▶ [Your task] Read the data below. Every line holding the string "inner" must be copied.

++++++++++

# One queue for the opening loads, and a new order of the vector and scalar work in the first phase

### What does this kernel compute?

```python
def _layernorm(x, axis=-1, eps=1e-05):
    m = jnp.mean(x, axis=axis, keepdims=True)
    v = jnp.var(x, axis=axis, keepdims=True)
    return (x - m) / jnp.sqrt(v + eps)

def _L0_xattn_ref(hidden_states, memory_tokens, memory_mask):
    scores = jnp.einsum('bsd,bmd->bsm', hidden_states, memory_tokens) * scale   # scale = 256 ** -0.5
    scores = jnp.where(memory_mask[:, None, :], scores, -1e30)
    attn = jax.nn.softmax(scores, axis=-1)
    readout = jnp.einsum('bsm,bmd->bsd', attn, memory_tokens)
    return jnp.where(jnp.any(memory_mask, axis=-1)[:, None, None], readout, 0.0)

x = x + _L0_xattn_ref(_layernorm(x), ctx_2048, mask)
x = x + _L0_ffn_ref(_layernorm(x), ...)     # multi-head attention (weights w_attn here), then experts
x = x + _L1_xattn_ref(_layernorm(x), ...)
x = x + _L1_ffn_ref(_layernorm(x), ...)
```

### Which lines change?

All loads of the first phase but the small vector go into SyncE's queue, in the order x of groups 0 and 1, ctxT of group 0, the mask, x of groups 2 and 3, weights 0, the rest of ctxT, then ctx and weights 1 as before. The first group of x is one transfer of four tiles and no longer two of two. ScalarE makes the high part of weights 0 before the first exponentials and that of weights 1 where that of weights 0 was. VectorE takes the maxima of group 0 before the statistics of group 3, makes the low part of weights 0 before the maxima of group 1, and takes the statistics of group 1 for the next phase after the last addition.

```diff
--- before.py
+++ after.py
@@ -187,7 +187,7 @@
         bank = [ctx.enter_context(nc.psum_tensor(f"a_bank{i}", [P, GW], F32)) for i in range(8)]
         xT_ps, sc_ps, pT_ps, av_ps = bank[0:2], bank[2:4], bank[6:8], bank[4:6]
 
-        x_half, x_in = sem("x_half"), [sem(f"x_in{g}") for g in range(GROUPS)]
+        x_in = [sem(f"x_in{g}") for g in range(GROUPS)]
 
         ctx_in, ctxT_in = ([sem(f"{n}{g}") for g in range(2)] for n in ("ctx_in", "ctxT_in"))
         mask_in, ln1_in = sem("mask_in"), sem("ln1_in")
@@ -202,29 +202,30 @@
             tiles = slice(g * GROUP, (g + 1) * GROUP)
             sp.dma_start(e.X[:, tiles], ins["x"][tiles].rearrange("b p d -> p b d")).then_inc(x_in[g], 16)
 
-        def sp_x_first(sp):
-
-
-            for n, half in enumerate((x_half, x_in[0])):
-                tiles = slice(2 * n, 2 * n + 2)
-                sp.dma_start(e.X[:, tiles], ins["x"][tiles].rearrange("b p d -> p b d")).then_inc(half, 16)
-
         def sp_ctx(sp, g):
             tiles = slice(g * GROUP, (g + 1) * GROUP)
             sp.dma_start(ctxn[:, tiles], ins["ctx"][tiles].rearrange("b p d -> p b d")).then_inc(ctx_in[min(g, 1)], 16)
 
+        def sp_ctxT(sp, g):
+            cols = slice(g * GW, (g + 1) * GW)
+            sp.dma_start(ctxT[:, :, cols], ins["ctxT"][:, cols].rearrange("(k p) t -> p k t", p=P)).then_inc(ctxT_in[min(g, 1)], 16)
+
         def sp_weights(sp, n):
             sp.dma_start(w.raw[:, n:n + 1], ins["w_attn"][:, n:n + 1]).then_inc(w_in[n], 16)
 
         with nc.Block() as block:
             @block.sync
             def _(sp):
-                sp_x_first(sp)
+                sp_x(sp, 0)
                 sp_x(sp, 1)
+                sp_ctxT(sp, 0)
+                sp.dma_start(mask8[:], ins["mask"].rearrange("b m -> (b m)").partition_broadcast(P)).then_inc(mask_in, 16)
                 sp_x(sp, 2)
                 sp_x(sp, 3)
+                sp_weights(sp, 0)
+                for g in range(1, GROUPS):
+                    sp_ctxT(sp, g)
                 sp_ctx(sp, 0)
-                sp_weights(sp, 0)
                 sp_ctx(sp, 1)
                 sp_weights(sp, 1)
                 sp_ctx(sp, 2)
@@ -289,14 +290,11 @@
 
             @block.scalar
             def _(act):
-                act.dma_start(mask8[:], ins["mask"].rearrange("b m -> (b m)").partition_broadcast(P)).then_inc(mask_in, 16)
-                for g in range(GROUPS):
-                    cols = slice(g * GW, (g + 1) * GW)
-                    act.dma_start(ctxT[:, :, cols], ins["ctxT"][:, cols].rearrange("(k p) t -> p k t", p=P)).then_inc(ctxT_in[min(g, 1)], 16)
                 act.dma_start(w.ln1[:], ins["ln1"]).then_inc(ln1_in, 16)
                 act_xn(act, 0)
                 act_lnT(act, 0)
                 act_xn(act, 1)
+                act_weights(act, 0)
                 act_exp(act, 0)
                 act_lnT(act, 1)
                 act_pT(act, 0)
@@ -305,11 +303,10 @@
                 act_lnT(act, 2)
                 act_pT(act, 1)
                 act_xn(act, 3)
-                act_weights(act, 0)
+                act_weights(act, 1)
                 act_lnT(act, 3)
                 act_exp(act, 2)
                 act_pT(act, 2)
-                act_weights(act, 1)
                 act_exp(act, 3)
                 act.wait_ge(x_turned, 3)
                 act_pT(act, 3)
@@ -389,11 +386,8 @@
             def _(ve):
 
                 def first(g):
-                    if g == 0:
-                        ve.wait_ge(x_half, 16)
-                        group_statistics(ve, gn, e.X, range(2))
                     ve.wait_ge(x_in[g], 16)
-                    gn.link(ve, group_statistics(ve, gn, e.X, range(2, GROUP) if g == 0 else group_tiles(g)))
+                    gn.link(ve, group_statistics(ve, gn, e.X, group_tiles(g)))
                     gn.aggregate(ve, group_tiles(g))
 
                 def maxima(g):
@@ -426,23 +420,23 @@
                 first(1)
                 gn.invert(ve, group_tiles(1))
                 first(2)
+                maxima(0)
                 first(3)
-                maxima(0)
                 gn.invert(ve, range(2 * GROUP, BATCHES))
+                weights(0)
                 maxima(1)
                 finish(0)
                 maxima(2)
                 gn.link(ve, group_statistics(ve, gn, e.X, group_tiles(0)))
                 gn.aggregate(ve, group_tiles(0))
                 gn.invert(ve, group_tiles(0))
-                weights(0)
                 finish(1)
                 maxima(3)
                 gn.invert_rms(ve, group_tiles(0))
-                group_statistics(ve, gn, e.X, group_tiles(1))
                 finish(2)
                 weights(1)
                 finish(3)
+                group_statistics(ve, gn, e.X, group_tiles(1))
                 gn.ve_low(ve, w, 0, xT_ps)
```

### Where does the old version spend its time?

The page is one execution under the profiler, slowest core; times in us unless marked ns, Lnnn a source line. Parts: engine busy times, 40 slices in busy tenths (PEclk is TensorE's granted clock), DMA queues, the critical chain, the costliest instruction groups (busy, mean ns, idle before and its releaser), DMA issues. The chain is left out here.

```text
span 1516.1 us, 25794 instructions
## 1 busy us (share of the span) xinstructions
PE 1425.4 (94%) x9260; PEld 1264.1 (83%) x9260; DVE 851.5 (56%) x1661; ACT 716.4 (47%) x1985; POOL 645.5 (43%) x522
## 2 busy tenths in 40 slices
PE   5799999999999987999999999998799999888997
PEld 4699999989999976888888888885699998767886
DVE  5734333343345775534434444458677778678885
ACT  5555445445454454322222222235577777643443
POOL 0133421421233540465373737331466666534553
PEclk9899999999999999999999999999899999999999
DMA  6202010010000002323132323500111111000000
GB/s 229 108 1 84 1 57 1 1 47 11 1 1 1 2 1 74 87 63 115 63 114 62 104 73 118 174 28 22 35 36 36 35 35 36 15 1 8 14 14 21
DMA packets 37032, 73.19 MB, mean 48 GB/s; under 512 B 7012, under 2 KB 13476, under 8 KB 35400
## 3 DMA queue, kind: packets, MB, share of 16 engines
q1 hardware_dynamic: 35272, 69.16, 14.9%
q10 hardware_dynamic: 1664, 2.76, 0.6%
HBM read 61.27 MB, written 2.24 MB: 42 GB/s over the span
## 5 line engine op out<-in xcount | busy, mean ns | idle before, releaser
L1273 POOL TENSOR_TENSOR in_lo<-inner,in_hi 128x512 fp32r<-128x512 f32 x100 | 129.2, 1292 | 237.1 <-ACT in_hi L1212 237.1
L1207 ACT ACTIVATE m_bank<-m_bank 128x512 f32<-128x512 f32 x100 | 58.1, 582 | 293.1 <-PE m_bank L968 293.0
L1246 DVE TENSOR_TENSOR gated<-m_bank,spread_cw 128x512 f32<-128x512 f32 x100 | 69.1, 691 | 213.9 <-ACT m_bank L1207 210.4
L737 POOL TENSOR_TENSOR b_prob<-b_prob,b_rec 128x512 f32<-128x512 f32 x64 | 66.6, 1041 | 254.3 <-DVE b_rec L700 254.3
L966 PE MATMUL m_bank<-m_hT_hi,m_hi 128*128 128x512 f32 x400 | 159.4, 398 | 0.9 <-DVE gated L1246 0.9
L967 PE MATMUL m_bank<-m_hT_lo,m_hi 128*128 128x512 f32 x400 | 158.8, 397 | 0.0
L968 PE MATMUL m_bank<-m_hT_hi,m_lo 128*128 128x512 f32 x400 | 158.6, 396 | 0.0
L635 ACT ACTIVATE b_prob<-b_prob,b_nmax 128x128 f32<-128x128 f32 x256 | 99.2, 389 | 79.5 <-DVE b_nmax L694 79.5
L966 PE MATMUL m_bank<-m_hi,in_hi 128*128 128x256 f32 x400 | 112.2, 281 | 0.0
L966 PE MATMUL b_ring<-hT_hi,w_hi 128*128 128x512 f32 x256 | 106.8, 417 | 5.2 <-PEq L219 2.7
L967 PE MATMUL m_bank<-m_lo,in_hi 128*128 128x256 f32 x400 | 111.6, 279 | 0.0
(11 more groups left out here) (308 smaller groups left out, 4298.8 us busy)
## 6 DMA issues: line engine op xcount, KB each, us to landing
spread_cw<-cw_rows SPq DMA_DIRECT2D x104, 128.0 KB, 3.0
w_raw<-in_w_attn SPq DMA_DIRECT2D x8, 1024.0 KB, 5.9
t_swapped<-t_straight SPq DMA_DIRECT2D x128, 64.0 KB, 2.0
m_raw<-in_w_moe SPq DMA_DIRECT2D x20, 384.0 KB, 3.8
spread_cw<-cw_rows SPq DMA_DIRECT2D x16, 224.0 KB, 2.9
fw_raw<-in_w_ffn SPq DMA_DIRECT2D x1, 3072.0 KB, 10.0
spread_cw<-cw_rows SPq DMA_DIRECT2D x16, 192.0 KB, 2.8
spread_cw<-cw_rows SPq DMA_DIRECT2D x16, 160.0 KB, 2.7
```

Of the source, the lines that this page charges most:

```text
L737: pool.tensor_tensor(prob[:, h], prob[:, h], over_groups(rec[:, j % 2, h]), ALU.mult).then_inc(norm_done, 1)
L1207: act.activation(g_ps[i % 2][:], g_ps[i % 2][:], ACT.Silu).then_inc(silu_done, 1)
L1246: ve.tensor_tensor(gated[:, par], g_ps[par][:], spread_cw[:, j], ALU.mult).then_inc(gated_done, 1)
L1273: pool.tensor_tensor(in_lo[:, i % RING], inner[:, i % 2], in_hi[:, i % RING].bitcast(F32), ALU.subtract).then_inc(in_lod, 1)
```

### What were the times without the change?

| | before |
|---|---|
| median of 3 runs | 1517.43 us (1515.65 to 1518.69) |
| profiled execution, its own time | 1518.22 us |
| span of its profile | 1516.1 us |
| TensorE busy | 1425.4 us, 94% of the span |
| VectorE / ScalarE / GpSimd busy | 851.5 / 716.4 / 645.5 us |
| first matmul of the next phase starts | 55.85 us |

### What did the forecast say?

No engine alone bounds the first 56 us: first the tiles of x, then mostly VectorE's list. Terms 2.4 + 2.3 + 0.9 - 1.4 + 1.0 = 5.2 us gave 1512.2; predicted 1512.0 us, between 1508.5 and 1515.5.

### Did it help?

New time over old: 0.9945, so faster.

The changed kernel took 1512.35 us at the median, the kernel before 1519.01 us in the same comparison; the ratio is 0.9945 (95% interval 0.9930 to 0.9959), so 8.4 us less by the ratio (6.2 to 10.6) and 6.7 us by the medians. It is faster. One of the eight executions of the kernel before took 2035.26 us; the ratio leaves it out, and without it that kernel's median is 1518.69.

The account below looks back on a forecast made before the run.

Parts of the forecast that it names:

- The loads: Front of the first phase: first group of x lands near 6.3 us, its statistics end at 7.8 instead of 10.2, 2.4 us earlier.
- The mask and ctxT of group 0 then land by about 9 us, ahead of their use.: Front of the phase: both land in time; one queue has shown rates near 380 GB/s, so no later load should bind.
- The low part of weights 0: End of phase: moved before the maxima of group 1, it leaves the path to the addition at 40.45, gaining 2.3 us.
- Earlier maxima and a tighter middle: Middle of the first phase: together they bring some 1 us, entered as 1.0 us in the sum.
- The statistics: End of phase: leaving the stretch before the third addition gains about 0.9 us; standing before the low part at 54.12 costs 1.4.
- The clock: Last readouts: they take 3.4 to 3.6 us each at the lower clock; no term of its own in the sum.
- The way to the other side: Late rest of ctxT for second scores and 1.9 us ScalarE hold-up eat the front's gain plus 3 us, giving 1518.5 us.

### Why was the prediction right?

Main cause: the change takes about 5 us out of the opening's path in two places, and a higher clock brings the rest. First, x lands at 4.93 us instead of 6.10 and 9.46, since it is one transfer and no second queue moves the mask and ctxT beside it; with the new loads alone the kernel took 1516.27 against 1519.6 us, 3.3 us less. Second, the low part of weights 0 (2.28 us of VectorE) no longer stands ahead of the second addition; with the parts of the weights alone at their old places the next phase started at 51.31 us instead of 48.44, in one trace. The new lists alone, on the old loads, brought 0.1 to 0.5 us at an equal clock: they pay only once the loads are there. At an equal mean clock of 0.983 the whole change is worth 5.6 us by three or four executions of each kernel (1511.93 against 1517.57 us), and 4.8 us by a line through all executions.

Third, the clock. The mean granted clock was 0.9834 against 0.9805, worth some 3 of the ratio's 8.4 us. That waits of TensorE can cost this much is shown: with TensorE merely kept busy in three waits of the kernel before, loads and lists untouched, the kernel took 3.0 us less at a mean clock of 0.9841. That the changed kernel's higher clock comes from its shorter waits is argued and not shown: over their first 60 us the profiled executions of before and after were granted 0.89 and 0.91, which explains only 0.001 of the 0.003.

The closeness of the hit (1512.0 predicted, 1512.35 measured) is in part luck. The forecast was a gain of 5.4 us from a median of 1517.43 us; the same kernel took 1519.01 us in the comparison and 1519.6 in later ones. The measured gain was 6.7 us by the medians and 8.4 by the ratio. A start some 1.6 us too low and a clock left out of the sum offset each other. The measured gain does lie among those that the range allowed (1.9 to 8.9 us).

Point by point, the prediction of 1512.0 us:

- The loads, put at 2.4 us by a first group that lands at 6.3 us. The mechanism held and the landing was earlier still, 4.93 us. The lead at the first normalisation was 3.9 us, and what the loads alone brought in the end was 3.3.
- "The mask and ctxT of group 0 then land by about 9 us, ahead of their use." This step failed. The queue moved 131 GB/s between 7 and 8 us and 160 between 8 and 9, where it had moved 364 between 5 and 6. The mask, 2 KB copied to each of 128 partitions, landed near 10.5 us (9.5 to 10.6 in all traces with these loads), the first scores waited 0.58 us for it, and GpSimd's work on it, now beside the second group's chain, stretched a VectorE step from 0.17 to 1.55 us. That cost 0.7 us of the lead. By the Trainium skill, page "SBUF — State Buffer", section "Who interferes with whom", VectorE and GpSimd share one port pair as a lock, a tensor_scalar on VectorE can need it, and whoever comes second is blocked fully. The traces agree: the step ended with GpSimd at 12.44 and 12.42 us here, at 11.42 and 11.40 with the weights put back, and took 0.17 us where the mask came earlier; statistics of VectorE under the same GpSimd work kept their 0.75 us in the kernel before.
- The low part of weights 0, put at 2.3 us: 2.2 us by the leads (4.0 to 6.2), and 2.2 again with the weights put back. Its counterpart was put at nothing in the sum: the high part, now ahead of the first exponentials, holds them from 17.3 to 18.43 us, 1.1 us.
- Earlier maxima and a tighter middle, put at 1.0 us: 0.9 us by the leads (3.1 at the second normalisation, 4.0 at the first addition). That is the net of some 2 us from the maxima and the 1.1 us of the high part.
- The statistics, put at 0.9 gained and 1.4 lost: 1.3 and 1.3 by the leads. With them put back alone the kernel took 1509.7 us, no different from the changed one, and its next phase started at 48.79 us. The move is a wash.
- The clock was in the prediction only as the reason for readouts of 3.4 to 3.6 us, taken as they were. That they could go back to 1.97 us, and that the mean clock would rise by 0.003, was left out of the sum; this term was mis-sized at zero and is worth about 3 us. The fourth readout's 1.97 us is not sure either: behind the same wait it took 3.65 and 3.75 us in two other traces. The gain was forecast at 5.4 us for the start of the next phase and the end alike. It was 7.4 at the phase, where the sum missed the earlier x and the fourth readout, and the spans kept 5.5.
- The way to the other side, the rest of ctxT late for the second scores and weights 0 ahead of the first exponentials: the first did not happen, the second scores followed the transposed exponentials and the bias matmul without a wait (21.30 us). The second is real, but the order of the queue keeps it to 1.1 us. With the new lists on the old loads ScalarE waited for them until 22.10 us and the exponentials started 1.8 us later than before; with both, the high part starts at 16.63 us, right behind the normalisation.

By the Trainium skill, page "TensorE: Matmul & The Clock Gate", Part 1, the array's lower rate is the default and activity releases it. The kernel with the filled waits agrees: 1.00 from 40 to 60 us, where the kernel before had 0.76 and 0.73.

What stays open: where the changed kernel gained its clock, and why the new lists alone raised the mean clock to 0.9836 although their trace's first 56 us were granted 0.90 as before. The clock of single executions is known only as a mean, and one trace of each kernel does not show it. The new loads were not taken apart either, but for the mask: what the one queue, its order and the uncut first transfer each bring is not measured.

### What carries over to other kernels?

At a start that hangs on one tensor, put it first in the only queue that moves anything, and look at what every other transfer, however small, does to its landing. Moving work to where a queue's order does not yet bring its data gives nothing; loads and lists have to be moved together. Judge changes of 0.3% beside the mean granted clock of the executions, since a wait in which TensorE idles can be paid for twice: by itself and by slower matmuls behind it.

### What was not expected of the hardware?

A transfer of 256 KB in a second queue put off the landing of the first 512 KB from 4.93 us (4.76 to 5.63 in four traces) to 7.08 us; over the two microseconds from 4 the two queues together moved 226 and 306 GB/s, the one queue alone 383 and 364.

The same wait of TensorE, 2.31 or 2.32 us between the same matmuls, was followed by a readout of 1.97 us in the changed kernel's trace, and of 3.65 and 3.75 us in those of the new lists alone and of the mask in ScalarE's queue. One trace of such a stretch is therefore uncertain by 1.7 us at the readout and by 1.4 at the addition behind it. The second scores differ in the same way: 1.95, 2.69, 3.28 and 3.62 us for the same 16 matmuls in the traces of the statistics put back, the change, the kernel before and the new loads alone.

++++++++++

▶ [Result]
L1273 POOL TENSOR_TENSOR in_lo<-inner,in_hi 128x512 fp32r<-128x512 f32 x100 | 129.2, 1292 | 237.1 <-ACT in_hi L1212 237.1
L1273: pool.tensor_tensor(in_lo[:, i % RING], inner[:, i % 2], in_hi[:, i % RING].bitcast(F32), ALU.subtract).then_inc(in_lod, 1)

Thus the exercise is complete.